Find the line with "1. The hunks in order." and the line with "4. Earlier mask" in the entries below; output exactly those two lines, every line between them, and no others.

* Stored data *
******************************

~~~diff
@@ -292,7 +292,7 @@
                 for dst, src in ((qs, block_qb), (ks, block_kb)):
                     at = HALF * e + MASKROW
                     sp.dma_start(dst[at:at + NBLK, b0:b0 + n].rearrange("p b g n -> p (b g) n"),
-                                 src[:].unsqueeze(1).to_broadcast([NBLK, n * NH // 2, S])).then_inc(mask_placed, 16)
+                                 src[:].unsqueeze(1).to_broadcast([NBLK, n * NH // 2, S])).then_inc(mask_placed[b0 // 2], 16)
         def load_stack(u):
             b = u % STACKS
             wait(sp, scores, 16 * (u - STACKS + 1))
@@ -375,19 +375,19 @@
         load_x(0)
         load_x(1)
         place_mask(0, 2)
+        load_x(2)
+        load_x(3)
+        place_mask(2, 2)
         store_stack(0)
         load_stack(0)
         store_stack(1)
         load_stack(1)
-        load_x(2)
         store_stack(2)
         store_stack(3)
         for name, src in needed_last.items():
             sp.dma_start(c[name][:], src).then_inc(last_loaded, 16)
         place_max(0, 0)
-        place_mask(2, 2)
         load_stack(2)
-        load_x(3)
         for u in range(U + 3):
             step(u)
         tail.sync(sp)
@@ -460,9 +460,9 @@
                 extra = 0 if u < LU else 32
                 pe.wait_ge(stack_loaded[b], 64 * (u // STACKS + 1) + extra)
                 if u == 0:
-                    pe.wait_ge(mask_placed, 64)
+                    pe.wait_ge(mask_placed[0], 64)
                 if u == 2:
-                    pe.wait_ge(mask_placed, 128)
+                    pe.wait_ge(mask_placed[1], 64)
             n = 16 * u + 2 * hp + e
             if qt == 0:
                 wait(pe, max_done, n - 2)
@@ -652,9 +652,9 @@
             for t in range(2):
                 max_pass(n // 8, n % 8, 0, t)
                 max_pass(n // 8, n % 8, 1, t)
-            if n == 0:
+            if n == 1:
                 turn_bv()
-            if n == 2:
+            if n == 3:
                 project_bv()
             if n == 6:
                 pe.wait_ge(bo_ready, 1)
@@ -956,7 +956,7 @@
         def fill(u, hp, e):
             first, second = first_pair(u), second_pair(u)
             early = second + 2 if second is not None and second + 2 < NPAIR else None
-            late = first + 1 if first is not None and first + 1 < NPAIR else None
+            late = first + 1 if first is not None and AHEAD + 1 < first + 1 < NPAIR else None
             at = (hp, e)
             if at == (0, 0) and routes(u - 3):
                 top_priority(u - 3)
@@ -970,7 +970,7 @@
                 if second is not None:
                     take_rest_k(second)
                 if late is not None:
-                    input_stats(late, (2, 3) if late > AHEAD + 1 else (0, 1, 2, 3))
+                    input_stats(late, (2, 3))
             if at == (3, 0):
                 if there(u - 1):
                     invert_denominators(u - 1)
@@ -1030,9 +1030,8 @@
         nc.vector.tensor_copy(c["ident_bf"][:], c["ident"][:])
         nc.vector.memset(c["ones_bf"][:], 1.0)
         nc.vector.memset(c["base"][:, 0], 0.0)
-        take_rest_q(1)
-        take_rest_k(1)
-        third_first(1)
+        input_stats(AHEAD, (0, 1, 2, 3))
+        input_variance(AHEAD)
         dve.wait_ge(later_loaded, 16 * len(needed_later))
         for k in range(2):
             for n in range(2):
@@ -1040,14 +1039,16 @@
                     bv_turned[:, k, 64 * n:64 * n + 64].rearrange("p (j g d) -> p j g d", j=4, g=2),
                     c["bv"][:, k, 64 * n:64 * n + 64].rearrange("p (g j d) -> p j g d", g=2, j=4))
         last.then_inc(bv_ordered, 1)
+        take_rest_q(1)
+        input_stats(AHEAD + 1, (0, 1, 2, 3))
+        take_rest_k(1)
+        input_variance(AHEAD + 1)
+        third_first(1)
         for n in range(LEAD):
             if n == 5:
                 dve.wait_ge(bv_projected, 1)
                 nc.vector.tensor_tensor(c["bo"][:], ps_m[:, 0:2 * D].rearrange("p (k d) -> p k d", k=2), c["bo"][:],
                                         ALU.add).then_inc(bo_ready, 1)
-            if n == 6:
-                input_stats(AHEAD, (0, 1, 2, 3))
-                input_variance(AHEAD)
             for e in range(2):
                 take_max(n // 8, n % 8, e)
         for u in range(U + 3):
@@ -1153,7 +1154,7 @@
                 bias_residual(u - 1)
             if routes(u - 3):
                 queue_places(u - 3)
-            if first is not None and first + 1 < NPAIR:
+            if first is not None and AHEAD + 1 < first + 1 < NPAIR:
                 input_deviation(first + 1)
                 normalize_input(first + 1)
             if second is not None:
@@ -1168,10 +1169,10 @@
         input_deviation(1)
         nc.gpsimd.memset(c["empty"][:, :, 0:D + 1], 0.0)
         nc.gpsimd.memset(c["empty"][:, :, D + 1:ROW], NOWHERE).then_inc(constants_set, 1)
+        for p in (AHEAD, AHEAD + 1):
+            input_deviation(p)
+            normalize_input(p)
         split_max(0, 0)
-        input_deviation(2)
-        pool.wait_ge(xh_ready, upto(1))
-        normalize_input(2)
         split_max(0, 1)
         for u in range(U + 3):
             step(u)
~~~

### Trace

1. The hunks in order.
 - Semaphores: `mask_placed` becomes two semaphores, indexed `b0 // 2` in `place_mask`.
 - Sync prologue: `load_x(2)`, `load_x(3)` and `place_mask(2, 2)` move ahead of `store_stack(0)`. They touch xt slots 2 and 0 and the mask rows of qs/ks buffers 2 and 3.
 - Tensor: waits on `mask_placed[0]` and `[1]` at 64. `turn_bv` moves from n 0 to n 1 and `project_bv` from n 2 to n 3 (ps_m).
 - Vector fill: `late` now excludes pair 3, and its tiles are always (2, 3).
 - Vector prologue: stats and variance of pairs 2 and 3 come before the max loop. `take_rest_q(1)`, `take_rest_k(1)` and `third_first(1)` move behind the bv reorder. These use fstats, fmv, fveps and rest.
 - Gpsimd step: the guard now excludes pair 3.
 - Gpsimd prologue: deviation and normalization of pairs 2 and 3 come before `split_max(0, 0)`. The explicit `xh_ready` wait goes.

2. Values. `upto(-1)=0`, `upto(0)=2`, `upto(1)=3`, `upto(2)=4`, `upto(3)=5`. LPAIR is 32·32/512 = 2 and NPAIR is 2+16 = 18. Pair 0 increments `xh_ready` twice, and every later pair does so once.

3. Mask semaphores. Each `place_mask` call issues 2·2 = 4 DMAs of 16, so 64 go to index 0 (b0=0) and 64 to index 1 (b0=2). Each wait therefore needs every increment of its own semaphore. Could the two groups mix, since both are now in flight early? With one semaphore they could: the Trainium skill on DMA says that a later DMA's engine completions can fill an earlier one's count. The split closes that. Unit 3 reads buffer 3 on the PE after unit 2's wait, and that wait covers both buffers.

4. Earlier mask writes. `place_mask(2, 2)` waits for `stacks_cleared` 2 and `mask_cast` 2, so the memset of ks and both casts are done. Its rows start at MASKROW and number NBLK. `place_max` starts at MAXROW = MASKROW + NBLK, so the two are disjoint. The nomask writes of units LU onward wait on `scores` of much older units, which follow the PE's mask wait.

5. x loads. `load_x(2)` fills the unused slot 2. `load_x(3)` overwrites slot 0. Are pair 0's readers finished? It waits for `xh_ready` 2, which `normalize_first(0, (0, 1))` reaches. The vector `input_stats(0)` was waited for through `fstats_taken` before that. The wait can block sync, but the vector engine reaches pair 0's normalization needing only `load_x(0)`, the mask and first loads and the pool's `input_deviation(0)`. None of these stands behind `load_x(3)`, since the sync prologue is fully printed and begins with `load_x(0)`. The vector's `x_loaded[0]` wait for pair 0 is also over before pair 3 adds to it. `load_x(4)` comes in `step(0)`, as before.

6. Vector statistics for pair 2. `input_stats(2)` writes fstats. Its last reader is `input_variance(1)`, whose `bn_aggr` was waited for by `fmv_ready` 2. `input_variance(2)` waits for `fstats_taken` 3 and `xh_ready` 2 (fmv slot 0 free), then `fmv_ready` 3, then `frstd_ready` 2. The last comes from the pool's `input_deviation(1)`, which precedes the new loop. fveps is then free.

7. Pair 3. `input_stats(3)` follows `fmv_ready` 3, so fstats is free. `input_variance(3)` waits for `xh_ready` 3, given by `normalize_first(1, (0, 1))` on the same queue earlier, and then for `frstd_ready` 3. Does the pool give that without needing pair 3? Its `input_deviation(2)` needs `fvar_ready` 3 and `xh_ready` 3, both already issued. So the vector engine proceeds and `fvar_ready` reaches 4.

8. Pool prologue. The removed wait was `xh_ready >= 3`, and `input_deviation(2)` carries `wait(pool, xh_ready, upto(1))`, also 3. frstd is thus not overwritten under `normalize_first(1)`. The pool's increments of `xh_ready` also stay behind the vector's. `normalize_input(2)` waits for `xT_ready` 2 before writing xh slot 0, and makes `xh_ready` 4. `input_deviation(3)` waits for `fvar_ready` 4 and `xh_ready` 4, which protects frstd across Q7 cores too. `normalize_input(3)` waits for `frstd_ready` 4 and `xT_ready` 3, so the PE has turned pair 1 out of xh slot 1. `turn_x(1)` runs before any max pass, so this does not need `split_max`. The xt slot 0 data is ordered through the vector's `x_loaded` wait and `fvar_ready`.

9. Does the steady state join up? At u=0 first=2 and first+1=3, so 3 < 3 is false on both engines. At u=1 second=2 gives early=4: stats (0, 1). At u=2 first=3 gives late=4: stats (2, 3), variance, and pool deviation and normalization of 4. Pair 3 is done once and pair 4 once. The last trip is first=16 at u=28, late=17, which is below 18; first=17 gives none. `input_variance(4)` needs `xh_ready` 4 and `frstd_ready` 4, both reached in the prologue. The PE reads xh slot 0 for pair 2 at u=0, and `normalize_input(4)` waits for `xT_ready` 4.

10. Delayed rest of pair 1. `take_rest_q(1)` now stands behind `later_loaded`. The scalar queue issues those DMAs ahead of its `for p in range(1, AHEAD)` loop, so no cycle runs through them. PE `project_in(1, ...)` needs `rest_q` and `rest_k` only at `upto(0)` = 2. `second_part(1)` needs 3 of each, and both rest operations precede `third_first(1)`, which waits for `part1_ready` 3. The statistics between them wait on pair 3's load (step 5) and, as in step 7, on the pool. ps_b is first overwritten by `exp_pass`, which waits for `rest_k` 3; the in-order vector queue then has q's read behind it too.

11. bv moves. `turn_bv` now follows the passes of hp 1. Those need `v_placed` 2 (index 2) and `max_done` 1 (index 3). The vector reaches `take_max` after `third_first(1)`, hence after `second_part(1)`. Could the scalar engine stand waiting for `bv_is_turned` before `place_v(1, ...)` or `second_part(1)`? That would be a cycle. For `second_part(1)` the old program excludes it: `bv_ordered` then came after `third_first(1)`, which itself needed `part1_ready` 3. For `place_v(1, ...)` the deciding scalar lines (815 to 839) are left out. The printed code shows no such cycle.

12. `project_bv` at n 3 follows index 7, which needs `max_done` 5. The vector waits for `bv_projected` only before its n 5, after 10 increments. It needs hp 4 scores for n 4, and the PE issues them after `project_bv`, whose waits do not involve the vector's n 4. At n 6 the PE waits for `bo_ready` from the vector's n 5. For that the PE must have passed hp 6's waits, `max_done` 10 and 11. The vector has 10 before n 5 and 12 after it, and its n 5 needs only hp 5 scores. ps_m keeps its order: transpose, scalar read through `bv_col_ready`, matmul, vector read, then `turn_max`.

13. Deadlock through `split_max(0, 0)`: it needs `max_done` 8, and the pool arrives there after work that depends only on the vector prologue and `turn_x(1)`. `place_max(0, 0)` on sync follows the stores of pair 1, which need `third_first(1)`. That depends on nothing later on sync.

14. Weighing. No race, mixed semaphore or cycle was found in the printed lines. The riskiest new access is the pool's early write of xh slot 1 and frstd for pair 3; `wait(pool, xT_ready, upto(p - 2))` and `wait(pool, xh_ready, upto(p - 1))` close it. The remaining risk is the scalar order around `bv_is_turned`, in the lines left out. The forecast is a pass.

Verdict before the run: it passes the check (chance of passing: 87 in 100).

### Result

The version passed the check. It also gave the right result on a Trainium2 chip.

******************************

* OUTPUT OF THE EXERCISE *
1. The hunks in order.
 - Semaphores: `mask_placed` becomes two semaphores, indexed `b0 // 2` in `place_mask`.
 - Sync prologue: `load_x(2)`, `load_x(3)` and `place_mask(2, 2)` move ahead of `store_stack(0)`. They touch xt slots 2 and 0 and the mask rows of qs/ks buffers 2 and 3.
 - Tensor: waits on `mask_placed[0]` and `[1]` at 64. `turn_bv` moves from n 0 to n 1 and `project_bv` from n 2 to n 3 (ps_m).
 - Vector fill: `late` now excludes pair 3, and its tiles are always (2, 3).
 - Vector prologue: stats and variance of pairs 2 and 3 come before the max loop. `take_rest_q(1)`, `take_rest_k(1)` and `third_first(1)` move behind the bv reorder. These use fstats, fmv, fveps and rest.
 - Gpsimd step: the guard now excludes pair 3.
 - Gpsimd prologue: deviation and normalization of pairs 2 and 3 come before `split_max(0, 0)`. The explicit `xh_ready` wait goes.

2. Values. `upto(-1)=0`, `upto(0)=2`, `upto(1)=3`, `upto(2)=4`, `upto(3)=5`. LPAIR is 32·32/512 = 2 and NPAIR is 2+16 = 18. Pair 0 increments `xh_ready` twice, and every later pair does so once.

3. Mask semaphores. Each `place_mask` call issues 2·2 = 4 DMAs of 16, so 64 go to index 0 (b0=0) and 64 to index 1 (b0=2). Each wait therefore needs every increment of its own semaphore. Could the two groups mix, since both are now in flight early? With one semaphore they could: the Trainium skill on DMA says that a later DMA's engine completions can fill an earlier one's count. The split closes that. Unit 3 reads buffer 3 on the PE after unit 2's wait, and that wait covers both buffers.

4. Earlier mask writes. `place_mask(2, 2)` waits for `stacks_cleared` 2 and `mask_cast` 2, so the memset of ks and both casts are done. Its rows start at MASKROW and number NBLK. `place_max` starts at MAXROW = MASKROW + NBLK, so the two are disjoint. The nomask writes of units LU onward wait on `scores` of much older units, which follow the PE's mask wait.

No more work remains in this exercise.